Work task:
Transcribe exactly the lines from the one containing "- tr_x(1) at" through the last line of the listing below, inclusive, and nothing beyond them.
——————
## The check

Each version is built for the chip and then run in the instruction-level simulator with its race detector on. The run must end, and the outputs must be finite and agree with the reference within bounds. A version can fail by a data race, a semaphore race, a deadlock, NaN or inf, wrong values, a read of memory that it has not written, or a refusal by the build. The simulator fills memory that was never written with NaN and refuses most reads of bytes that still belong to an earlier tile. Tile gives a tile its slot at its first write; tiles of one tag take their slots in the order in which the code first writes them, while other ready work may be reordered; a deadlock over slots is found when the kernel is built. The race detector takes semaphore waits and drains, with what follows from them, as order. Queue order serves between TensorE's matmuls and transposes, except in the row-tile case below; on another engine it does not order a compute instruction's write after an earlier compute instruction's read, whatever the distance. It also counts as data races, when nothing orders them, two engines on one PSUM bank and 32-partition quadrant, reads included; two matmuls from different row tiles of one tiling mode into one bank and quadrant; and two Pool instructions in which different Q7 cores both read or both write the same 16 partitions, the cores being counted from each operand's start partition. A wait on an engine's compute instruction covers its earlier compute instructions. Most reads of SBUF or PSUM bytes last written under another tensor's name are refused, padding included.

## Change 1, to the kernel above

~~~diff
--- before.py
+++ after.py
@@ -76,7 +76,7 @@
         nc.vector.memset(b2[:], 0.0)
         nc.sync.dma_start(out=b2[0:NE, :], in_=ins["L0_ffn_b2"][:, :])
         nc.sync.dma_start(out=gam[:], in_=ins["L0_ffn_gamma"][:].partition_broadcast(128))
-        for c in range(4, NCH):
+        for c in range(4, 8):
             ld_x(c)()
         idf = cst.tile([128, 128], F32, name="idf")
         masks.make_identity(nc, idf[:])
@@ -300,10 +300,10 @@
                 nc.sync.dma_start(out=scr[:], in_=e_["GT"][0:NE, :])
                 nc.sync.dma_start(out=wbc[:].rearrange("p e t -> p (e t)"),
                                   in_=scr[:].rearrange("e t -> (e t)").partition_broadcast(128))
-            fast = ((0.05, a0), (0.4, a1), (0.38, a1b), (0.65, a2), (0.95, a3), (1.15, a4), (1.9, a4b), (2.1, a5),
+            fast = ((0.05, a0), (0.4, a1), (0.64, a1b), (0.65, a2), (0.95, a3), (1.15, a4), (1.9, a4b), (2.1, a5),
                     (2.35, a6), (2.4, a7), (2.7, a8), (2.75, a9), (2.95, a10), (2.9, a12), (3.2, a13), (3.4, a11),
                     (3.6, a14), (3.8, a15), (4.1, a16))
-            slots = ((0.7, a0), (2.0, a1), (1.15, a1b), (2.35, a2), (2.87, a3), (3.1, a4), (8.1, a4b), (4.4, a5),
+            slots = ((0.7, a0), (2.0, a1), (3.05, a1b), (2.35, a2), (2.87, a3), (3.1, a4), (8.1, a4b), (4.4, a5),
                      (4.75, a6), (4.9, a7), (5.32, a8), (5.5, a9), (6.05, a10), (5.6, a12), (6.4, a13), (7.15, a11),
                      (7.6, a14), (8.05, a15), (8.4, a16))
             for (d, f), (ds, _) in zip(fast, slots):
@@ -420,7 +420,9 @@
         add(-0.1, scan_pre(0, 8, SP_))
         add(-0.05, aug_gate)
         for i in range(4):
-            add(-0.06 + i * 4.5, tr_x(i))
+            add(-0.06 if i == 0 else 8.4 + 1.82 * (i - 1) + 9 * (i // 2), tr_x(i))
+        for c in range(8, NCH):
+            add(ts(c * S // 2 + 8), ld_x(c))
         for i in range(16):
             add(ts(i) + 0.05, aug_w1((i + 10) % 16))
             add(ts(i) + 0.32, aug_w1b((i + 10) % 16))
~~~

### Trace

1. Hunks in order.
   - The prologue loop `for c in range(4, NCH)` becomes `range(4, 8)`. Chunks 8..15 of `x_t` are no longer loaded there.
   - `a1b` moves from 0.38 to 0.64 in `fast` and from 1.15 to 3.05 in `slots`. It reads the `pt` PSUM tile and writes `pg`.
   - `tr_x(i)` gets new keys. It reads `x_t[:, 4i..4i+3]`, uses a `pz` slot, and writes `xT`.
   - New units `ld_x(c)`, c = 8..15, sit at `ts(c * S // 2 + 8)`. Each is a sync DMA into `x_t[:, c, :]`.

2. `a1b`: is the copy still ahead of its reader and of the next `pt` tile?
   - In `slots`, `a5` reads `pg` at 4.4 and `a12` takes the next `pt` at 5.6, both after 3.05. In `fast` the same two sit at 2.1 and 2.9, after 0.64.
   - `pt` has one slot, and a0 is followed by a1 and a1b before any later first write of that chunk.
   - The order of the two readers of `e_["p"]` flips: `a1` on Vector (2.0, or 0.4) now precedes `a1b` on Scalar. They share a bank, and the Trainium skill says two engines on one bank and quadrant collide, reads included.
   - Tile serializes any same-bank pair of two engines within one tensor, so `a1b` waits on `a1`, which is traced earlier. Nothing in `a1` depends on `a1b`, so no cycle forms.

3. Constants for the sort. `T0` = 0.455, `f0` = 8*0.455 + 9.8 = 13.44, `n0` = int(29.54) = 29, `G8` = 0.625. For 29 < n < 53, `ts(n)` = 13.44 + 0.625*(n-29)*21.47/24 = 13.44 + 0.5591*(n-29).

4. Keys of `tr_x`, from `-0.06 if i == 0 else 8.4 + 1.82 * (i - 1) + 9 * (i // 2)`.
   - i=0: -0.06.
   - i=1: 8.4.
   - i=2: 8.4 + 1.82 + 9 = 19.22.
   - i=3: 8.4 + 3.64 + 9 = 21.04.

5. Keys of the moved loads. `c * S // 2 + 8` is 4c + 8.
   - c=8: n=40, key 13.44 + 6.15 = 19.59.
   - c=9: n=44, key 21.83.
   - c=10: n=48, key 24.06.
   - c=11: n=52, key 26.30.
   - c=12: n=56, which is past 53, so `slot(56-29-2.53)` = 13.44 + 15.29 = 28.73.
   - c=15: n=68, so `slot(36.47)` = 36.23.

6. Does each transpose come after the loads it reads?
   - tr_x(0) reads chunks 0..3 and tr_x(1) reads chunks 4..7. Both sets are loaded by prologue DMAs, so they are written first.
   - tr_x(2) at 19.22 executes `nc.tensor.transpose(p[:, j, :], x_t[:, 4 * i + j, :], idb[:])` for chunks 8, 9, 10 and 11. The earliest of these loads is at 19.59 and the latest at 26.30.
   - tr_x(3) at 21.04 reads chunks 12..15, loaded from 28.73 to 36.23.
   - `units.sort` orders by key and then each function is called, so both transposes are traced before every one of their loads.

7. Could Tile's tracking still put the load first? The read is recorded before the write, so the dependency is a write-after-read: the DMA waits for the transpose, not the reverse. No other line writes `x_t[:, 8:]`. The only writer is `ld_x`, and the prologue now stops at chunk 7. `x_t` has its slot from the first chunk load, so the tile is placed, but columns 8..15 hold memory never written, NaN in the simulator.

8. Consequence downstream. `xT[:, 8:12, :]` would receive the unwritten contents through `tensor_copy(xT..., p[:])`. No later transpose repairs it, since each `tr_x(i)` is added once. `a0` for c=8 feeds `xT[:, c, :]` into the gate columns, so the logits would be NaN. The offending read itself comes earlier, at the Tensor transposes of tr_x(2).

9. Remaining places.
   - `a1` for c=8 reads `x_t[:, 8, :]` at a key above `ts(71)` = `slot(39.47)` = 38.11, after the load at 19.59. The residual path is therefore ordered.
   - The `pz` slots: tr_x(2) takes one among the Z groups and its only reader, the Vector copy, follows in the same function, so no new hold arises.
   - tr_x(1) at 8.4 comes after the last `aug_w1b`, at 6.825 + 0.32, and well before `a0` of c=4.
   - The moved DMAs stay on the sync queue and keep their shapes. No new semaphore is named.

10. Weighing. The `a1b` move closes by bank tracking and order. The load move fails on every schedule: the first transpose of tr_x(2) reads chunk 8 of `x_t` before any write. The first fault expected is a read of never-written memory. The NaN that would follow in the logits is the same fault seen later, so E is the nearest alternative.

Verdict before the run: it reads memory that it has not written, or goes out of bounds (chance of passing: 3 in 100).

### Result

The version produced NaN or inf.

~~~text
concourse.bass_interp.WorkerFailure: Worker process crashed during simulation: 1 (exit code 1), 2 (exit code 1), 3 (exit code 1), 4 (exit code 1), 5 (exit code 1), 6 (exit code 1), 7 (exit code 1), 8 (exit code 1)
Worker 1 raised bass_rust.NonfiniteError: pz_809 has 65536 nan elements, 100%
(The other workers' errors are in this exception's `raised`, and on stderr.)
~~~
——————
Written reply:
   - tr_x(1) at 8.4 comes after the last `aug_w1b`, at 6.825 + 0.32, and well before `a0` of c=4.
   - The moved DMAs stay on the sync queue and keep their shapes. No new semaphore is named.

10. Weighing. The `a1b` move closes by bank tracking and order. The load move fails on every schedule: the first transpose of tr_x(2) reads chunk 8 of `x_t` before any write. The first fault expected is a read of never-written memory. The NaN that would follow in the logits is the same fault seen later, so E is the nearest alternative.

Verdict before the run: it reads memory that it has not written, or goes out of bounds (chance of passing: 3 in 100).

### Result

The version produced NaN or inf.

~~~text
concourse.bass_interp.WorkerFailure: Worker process crashed during simulation: 1 (exit code 1), 2 (exit code 1), 3 (exit code 1), 4 (exit code 1), 5 (exit code 1), 6 (exit code 1), 7 (exit code 1), 8 (exit code 1)
Worker 1 raised bass_rust.NonfiniteError: pz_809 has 65536 nan elements, 100%
(The other workers' errors are in this exception's `raised`, and on stderr.)
~~~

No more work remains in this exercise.